Principal Component Analysis (PCA) is a mathematical procedure that uses an orthogonal transformation to convert a set of observations of possibly correlated attributes into a set of values of uncorrelated attributes called principal components. The number of principal components is less than or equal to the number of original attributes. This transformation is defined in such a way that the first principal component's variance is as high as possible (accounts for as much of the variability in the data as possible), and each succeeding component in turn has the highest variance possible under the constraint that it should be orthogonal to (uncorrelated with) the preceding components.
Input
- example set (Data Table)
This input port expects an ExampleSet. It is the output of the Retrieve operator in the attached Example Process.
Output
- weights (Attribute Weights)
This port delivers the weights of the attributes with respect to the label attribute. The attributes with higher weight are considered more relevant.
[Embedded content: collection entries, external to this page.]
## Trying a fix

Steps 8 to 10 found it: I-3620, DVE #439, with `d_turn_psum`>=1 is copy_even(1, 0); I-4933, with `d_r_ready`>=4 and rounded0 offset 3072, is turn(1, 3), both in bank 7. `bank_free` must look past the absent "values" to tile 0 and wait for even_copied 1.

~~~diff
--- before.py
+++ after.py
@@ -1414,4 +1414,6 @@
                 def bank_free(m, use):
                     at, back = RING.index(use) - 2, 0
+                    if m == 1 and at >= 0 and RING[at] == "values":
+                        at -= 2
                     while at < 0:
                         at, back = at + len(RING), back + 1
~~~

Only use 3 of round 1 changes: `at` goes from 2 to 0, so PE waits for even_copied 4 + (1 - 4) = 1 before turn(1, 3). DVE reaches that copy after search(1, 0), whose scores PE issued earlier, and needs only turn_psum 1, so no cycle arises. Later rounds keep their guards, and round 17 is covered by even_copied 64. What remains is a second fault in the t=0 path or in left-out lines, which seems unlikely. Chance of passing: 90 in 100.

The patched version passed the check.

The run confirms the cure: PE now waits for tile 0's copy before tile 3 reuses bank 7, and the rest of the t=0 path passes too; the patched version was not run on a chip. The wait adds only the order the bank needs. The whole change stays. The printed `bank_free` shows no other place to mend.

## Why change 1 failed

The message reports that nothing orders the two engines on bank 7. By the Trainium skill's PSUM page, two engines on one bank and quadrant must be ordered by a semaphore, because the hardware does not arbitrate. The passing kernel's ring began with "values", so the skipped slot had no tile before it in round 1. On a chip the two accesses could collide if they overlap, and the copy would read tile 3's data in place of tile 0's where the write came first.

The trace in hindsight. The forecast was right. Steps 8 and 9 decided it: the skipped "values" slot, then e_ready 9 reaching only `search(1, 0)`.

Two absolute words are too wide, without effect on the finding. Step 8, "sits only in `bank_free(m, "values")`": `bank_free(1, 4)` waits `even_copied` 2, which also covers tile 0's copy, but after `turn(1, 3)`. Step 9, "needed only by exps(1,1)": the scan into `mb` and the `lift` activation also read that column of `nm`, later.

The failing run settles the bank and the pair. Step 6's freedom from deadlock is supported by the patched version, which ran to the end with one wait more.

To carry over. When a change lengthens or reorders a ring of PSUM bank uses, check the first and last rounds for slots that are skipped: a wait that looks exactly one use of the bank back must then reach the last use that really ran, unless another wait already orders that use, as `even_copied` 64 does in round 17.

- example set (Data Table)
The ExampleSet that was given as input is passed without changing to the output through this port. This is usually used to reuse the same ExampleSet in further operators or to view the ExampleSet in the Results Workspace.
Parameters
- normalize_weightsThis parameter indicates if the calculated weights should be normalized or not. If set to true, all weights are normalized in the range from 0 to 1. Range: boolean
- sort_weightsThis parameter indicates if the attributes should be sorted according to their weights in the results. If this parameter is set to true, the order of the sorting is specified using the sort direction parameter. Range: boolean
- sort_directionThis parameter is only available when the sort weights parameter is set to true. This parameter specifies the sorting order of the attributes according to their weights. Range: selection
- component_numberThis parameter specifies the number of the component that should be used as attribute weights. Range: integer
Tutorial Processes
Calculating the attribute weights of the Sonar data set by PCA
The 'Sonar' data set is loaded using the Retrieve operator. The PCA operator is applied on it. The dimensionality reduction parameter is set to 'none'. A breakpoint is inserted here so that you can have a look at the components created by the PCA operator. Have a look at the EigenVectors generated by the PCA operator especially 'PC1' because it will be used as weights by using the Weight by Component Model operator. The Weight by Component Model operator is applied next. The ExampleSet and Model ports of the PCA operator are connected to the corresponding ports of the Weight by Component Model operator. The normalize weights and sort weights parameters are set to false, thus all the weights will be exactly the same as the selected component. The component number parameter is set to 1, thus 'PC1' will be used as attribute weights. The weights can be seen in the Results Workspace. You can see that these weights are exactly the same as the values of 'PC1'.
In the second operator chain the Weight by PCA operator is applied on the 'Sonar' data set to perform exactly the same task. The parameters of the Weight by PCA operator are set exactly the same as the parameters of the Weight by Component Model operator. As it can be seen in the Results Workspace, exactly same weights are generated here.